Ces considérations nous amènent à aborder d’autres approches, en particulier celles qui se relient à un autre paradigme, peu évoqué ci-dessus, celui de l’innovation. C’est seulement en analysant le processus de « création destructive » de J.A. Schumpeter et en le regardant à travers le prisme des territoires que l’on peut rendre compte d’une grande partie des politiques actuelles et tenter de les évaluer.
2. L’économie de l’innovation, entre acteurs et territoires
Il est devenu banal de souligner à quel point, aujourd’hui, les firmes et les territoires retirent des avantages compétitifs de leurs efforts de recherche et de leurs succès en matière d’innovation. Avant d’évoquer les travaux actuels et de montrer combien l’innovation et la créativité (dans tous les domaines) sont mis en exergue dans les politiques publiques, rappelons que plusieurs auteurs ont marqué d’une contribution décisive l’approche territoriale de ces questions
Les apports hétérodoxes mais fondamentaux de François Perroux
François Perroux, bien que trop largement méconnu pour avoir adopté très tôt une position très critique à l’encontre du modèle standard, n’en est pas moins l’un des économistes français majeurs du vingtième siècle. Les économistes qui ont lu son œuvre considèrent qu’il préfigure à la fois Amartya Sen et Paul Krugman. Il est également l’un des trois fondateurs de l’économie régionale et de l’ASRDLF6 en France, dans les années 50. Avec Jacques R. Boudeville, il est l’auteur en 1961 d’un ouvrage intitulé Les espaces économiques et avec Claude Ponsard, en 1955, d’un ouvrage intitulé : « Economie et espace, Essai d’intégration du facteur spatial dans l’analyse économique. Ses apports à la science régionale sont directement liés à sa conception originale et très pragmatique7 de l’économie. Son approche de l’espace a considérablement contribué au rapprochement des économistes et des géographes (Couzon 2003), mais aussi des économistes et des sociologues. Il écrit plaisamment : « Les agents économiques sont en société avant d’aller au marché et quand ils y vont » (Perroux, 1982, p. 159)

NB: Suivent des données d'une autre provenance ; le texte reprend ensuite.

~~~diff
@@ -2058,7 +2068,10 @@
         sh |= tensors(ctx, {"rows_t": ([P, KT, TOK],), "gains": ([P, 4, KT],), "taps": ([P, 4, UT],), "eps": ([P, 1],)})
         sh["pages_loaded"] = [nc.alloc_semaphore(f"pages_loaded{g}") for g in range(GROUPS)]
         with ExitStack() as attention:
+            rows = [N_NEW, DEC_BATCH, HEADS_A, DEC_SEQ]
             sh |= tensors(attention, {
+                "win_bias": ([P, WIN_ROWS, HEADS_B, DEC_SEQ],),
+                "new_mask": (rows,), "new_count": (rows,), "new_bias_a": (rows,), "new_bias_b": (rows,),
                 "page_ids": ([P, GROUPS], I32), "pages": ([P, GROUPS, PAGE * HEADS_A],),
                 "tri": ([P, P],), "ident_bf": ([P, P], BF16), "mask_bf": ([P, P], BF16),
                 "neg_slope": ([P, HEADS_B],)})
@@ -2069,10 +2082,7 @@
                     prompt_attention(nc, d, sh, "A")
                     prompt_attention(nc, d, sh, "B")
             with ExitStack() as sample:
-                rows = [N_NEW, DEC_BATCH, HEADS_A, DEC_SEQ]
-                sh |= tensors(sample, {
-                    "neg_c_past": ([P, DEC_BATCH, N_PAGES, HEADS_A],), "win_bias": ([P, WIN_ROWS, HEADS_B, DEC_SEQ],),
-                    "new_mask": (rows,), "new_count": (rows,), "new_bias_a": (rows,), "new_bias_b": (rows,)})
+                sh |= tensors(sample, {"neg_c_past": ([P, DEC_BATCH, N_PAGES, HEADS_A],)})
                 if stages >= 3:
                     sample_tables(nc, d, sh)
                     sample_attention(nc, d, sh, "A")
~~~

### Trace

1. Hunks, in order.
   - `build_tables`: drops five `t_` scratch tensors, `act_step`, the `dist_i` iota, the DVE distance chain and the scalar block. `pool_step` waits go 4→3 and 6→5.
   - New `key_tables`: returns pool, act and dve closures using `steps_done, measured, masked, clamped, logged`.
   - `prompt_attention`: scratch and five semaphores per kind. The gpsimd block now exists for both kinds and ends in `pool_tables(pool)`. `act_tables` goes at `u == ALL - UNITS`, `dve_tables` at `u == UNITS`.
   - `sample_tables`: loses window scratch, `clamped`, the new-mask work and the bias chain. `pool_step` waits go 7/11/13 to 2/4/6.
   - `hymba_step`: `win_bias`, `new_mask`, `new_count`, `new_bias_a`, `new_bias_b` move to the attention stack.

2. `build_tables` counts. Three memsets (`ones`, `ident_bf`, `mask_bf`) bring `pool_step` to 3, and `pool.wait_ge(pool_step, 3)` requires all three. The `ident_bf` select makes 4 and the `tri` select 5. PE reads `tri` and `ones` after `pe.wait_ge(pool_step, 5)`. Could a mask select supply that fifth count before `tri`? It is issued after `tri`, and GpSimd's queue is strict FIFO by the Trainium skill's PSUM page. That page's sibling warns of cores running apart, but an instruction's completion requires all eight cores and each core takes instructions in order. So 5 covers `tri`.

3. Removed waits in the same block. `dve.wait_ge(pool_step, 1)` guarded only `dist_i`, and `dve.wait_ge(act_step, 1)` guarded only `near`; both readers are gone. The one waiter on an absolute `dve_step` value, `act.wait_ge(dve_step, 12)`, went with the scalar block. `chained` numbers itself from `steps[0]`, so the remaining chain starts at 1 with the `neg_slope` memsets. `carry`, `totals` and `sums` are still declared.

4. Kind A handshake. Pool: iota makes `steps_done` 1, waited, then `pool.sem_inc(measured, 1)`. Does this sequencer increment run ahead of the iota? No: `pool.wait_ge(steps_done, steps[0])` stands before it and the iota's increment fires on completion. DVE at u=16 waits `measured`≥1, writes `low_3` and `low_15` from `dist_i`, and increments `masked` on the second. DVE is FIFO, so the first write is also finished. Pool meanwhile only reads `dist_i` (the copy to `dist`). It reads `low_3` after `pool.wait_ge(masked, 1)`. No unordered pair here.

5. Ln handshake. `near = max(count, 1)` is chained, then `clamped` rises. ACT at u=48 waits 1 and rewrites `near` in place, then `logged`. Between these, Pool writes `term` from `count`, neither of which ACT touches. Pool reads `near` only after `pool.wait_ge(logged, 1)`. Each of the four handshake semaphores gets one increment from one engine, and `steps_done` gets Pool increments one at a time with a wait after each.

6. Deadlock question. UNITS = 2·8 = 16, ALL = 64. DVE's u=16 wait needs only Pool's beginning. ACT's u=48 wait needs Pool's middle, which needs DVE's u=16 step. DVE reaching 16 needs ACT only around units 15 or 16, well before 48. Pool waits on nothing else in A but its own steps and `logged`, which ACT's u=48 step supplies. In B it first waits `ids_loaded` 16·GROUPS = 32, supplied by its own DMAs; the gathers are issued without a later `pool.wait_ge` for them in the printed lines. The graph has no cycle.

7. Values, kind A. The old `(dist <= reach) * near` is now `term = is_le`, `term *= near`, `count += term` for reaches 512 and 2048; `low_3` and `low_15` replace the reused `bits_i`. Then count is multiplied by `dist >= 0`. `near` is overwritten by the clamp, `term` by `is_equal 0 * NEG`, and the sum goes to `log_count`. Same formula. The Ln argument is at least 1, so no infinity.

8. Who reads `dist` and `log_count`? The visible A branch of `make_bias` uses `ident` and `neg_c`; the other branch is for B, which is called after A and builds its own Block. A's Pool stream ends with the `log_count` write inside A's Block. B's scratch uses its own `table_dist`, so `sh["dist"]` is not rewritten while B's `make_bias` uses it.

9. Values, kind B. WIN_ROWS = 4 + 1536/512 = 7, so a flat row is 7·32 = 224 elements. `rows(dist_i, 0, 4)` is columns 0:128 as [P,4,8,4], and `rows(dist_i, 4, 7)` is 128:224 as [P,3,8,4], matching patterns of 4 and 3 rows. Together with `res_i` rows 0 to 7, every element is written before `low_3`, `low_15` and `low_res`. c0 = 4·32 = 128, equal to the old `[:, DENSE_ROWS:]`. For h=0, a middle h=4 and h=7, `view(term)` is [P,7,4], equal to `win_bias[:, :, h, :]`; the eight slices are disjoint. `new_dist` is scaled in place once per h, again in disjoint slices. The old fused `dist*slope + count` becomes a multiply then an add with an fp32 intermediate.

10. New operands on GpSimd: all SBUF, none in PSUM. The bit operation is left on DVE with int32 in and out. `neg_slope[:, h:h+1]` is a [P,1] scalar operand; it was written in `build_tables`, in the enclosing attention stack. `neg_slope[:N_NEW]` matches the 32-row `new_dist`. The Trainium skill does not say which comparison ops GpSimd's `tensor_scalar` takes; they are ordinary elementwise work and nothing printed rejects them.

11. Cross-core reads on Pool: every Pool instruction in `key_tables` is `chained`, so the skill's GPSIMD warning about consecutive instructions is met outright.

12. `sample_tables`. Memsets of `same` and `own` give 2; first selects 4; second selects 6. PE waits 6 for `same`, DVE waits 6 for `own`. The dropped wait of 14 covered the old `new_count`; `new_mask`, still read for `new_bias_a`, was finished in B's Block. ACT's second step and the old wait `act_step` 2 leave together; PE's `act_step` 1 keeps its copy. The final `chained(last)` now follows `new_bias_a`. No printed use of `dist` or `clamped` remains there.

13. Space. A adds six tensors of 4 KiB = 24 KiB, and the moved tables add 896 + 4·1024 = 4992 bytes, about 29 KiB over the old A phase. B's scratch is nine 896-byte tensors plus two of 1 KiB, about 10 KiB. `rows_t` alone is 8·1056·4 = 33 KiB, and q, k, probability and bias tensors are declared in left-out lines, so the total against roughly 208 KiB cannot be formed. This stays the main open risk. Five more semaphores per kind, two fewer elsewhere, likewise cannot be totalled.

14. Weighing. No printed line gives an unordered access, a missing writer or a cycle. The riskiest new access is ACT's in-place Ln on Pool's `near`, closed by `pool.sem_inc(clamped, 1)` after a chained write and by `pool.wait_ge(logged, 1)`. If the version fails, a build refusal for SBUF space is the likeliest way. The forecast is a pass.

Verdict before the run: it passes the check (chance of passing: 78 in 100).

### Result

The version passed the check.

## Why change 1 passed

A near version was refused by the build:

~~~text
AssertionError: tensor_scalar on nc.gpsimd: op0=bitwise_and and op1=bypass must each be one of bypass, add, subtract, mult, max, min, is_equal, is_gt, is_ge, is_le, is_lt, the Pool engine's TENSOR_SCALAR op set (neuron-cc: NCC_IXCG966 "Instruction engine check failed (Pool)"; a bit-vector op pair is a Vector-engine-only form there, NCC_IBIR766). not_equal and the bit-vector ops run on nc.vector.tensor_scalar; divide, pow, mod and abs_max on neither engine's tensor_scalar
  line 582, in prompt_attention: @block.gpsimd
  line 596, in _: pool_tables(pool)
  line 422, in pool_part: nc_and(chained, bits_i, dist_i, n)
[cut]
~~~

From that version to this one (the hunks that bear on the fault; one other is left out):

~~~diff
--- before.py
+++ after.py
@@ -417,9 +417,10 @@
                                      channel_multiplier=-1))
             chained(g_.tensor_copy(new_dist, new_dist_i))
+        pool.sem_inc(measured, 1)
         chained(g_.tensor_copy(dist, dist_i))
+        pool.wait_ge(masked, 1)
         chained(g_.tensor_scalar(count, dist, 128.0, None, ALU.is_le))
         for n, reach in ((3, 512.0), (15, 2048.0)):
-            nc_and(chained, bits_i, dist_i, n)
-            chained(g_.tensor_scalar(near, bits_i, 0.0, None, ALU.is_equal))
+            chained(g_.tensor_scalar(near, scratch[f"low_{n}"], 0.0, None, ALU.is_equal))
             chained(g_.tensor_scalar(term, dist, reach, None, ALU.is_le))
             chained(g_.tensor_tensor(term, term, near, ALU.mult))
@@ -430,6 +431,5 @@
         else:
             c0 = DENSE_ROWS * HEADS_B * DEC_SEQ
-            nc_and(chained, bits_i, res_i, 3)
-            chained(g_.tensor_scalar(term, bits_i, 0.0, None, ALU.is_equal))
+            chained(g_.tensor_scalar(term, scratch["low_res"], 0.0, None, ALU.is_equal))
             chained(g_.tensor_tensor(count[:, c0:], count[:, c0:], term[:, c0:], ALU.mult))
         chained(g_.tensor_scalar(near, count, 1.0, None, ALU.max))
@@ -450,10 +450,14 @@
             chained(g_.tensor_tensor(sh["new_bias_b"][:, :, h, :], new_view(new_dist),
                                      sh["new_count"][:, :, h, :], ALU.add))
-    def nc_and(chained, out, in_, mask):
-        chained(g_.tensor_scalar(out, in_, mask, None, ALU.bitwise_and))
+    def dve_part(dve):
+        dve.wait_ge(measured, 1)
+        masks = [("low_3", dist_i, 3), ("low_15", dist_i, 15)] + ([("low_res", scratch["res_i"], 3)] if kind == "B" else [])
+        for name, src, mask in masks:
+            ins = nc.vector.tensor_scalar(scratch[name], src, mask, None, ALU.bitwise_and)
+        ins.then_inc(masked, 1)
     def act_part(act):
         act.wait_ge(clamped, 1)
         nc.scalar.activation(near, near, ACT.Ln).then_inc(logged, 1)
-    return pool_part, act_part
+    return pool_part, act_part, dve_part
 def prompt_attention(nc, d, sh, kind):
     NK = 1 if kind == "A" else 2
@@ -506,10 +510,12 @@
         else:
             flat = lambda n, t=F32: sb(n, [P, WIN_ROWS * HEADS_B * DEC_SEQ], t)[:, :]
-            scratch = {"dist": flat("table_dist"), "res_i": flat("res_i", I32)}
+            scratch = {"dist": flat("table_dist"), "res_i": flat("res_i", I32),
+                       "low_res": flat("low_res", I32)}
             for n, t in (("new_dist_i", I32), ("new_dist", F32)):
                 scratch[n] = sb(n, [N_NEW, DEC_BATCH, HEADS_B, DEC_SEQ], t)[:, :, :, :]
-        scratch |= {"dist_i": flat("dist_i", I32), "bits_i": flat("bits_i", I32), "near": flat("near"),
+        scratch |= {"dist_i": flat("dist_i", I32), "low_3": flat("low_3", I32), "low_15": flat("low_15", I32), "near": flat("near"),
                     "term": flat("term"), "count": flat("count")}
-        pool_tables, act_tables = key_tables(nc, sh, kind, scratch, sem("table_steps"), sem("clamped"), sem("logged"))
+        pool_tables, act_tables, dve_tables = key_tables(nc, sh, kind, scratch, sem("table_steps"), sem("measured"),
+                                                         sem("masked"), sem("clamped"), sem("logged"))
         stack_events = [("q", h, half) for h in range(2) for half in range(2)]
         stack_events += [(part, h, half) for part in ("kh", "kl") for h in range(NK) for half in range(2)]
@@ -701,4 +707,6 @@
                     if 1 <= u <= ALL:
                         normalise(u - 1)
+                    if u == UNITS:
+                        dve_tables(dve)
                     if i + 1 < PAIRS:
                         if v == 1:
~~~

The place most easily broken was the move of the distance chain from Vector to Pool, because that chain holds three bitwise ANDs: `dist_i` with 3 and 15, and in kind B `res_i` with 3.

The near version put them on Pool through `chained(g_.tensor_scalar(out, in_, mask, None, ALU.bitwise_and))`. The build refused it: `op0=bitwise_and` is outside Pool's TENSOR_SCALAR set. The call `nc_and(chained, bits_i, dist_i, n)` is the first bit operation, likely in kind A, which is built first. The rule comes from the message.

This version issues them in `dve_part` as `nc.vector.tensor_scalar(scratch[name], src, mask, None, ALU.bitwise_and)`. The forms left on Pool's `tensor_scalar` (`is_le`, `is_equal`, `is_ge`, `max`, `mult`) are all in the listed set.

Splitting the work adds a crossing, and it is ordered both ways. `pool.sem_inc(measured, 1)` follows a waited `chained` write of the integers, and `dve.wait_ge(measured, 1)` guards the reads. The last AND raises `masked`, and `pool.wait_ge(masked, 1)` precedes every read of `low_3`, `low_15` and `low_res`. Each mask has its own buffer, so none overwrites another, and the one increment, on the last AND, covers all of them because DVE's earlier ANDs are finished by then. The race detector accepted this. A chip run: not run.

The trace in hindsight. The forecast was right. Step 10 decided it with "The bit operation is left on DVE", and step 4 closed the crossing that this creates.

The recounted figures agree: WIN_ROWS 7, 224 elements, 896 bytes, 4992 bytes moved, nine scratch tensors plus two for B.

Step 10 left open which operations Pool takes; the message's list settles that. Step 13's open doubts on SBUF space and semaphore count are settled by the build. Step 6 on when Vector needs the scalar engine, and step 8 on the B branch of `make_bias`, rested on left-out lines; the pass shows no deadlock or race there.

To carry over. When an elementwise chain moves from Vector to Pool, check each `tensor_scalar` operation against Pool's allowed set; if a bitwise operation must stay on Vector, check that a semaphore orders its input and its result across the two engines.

Dans sa recherche pour l’amélioration du modèle walrasien de l’équilibre général, il substitue aux agents maximisateurs sur la seule base du système des prix, ce qu’il appelle des « unités actives » dotées de variables de commandes et capable d’une fonction d’objectif stratégique de transformation du milieu. De plus les échanges auxquels procèdent les unités actives ne se limitent pas aux seules quantités de biens et services : ce sont des échanges composites associant biens tangibles et rapports de force. Avec ces hypothèses, les stratégies des acteurs économiques se déploient naturellement dans un espace économique abstrait (défini comme l’application d’un modèle mathématique sur un espace géographique) dont il est également le concepteur inspiré. On lui doit ainsi :
- La typologie « espace homogène, espace champ de forces, espace plan » en 1950 dans Economie Appliquée, qui est également applicable aux régions et connue sous le nom de typologie Perroux-Boudeville-Isard ; - La première analyse des pôles de croissance en 1955, dans Economie Appliquée, du rôle des firmes motrices, et plus tard des régions motrices, dans le cadre de la théorie de l’expansion régionale et de celle des nations; - Une théorie de l’asymétrie des relations entre les agents économiques, asymétrie qui se traduit dans l’espace géographique par des effets de domination, notamment sous l’influence des stratégies des firmes transnationales (FTN) (Perroux 1969,1982) ; - Une contribution à la théorie de l’entrepreneur, de l’innovation, et du progrès économique dans le prolongement des travaux de Joseph Alois Schumpeter. Tous ces travaux de Perroux vont le sens d’une substitution de la notion « d’acteurs » (Etats, régions, firmes, FTN, communautés, groupes coalisés), à celle « d’agents » de la théorie standard.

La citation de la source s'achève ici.